Secondly, we can speculate that the actual SLM crosstalk effect follows a more complex SLM-voltage-dependent model than the simple convolution introduced by Eq. (3). Finally, some of the parameters, such as focal spot size, will differ across the beam due to the varying wavelength and aberrations in the pulse shaper. It is also worth mentioning that we assumed in our simulation an idealized case, where the pulse waveform is the same across the beam^26,27.

Conclusion

In conclusion, we presented a combination of FROG and XFROG techniques applied to characterize complex random pulses. The pulses were generated from a NOPA and processed by a 4f-pulse shaper via an SLM-adjusted spectral phase. We used a set of random phases, ranging from relatively simple waveform to highly structured pulses.

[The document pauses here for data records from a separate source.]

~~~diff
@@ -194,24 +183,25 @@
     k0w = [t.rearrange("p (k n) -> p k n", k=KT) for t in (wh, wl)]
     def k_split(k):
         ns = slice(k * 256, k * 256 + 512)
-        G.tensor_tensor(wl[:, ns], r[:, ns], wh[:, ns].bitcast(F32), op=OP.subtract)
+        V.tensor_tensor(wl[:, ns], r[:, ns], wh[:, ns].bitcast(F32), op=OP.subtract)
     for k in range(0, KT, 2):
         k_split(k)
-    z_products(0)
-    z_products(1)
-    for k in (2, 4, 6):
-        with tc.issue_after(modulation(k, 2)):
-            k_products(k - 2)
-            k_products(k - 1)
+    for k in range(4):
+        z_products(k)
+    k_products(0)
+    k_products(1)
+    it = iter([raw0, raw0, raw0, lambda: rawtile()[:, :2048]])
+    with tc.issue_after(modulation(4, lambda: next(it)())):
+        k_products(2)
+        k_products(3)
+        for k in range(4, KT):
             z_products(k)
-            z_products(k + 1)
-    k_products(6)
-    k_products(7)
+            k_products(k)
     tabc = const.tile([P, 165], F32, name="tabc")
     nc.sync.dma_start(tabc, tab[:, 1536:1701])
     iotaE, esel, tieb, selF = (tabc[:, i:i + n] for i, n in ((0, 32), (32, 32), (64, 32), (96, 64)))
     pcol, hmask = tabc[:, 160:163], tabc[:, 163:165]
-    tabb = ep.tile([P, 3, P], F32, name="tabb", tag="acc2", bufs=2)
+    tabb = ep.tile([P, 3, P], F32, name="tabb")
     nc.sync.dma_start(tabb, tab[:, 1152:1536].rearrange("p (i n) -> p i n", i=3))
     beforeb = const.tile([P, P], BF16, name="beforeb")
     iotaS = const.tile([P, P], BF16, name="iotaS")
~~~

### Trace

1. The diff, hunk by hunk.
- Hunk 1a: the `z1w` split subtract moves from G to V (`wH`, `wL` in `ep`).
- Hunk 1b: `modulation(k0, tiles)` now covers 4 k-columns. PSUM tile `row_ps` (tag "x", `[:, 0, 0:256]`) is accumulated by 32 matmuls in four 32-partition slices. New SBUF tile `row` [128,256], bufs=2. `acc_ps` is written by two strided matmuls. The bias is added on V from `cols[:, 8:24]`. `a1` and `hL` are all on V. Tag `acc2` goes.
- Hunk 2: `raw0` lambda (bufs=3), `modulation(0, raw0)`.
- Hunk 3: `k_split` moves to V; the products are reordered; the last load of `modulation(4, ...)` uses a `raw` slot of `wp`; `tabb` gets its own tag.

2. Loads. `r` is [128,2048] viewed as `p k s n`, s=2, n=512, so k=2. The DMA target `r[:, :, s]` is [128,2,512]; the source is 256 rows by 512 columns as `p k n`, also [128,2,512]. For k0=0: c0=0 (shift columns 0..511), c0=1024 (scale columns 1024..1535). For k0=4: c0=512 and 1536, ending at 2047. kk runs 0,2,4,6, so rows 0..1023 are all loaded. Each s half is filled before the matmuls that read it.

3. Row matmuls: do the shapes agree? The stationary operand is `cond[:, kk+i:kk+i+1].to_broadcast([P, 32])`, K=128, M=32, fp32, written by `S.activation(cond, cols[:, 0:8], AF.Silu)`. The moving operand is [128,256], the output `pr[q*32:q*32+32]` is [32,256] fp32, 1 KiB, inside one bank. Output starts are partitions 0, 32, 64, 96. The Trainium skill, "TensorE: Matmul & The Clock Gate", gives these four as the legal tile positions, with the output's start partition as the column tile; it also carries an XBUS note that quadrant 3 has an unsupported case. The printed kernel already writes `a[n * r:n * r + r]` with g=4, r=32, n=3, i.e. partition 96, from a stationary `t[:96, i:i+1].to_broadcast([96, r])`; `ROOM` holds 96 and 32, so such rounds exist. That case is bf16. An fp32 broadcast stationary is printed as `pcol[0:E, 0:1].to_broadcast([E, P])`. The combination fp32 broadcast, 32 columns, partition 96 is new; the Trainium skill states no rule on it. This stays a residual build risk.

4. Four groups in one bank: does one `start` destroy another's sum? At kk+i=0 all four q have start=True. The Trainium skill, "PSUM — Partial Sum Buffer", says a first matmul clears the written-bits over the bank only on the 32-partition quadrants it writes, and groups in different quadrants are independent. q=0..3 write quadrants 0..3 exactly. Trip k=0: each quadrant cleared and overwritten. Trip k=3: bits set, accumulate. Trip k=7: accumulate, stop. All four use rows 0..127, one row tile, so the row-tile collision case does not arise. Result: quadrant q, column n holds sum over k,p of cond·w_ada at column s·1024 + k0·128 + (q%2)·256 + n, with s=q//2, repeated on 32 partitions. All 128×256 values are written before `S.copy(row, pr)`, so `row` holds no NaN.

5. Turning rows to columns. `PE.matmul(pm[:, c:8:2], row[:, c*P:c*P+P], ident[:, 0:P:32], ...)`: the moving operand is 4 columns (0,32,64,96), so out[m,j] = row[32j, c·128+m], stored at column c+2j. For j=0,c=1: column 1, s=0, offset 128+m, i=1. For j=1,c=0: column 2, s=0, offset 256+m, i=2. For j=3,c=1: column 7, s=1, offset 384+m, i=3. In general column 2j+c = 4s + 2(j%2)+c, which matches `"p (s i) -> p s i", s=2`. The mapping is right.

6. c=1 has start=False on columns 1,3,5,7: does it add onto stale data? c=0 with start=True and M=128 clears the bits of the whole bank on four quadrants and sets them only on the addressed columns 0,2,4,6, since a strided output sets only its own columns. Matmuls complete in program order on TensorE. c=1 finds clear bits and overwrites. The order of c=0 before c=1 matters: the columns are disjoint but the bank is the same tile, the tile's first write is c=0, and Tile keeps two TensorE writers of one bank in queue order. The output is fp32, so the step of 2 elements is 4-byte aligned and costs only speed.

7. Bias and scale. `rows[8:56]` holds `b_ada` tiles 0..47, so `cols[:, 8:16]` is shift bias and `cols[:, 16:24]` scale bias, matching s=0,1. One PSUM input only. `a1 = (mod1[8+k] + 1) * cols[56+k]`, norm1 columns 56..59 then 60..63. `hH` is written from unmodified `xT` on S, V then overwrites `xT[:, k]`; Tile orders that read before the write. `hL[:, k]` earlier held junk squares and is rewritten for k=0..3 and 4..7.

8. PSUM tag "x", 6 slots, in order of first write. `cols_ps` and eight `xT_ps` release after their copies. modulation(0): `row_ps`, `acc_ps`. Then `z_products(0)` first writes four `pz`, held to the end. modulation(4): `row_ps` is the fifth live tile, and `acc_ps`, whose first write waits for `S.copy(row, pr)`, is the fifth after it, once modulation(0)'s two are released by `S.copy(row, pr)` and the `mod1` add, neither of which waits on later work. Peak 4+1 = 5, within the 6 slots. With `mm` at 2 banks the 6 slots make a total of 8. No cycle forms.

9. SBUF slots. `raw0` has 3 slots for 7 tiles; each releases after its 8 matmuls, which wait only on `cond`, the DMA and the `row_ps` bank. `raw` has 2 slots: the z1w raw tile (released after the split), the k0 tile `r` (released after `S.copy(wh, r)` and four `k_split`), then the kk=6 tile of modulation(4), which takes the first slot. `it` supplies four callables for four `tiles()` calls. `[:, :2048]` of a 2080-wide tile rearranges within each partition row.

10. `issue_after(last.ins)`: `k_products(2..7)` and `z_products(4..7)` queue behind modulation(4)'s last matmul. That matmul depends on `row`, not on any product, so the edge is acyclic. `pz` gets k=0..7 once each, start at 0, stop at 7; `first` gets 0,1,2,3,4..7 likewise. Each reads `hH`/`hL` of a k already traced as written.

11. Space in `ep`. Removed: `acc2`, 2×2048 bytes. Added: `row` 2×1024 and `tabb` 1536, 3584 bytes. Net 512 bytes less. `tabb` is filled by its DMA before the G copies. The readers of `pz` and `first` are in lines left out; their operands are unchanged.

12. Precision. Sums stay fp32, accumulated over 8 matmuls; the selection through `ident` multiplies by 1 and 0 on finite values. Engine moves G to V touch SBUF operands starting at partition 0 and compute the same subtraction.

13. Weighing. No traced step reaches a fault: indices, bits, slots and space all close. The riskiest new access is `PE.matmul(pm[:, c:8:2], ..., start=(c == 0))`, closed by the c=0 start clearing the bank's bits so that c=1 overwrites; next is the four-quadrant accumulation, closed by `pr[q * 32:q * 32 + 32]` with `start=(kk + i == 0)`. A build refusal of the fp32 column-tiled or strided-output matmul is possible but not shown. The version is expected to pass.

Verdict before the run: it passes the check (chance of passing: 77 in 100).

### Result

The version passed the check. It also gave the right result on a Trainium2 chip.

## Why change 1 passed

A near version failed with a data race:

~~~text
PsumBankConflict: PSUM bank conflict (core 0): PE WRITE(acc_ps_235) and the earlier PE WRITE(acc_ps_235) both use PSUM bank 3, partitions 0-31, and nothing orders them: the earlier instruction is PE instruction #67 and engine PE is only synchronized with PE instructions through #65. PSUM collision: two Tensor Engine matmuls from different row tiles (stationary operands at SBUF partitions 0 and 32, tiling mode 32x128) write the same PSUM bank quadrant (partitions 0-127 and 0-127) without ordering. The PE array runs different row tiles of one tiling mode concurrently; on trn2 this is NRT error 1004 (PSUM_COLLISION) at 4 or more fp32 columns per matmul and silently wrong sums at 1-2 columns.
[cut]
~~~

We demonstrated that the FROG technique itself is sufficient to characterize a complex pulse. Yet, the combined FROG–XFROG is the more reliable and reaches highly consistent waveforms independently of the used retrieval algorithm. Nevertheless, even this combination introduces uncertainty, locally reaching 10–20% of the pulse peak value.

Subsequently, we compared the retrieved pulses with a simplified model describing the behavior of an SLM-equipped 4f pulse shaper. While the simplest waveforms could be reproduced with a reasonable precision even by a simple idealized model, this model failed to provide a high fidelity for the complex phase spectral profiles. Therefore, we included in our model also the effect of SLM pixelation, SLM pixel crosstalk, finite focal spot of the beam, and interference fringes induced by SLM. Each of the steps improved the overall agreement between the simulated and retrieved pulses.

As a result, we attained a very good agreement of the simulated and retrieved waveforms, where the difference between the pulse shapes consisted only in the relative weight of various peaks. Nevertheless, we can clearly spot—analogously to previous publications on pulse shaping^13,14—that certain features in spectra differed by more than 30% of the peak values. Such discrepancy cannot be simply assigned to the uncertainty of the pulse retrieval. By fitting many parameters of the model, we checked that the discrepancy between the simulated and retrieved pulses cannot originate from imprecise calibration steps. This suggests that the origin of the discrepancy is the approximations used in our model. The nature of these will be addressed in our future research. Nevertheless, we can speculate that the model uses an oversimplified description of the SLM behavior, assumes a constant focal spot for all wavelengths, or we need to take into account the space–time coupling induced by the finite focal spot.

Currently, the presented model, which takes into account the finite SHG bandwidth, SLM pixelation, SLM pixel crosstalk, finite focal spot, and SLM-induced interference fringes, provides the precision, where the difference between the simulated and retrieved pulse can reach the standard deviation of 3–9% of the pulse intensity peak.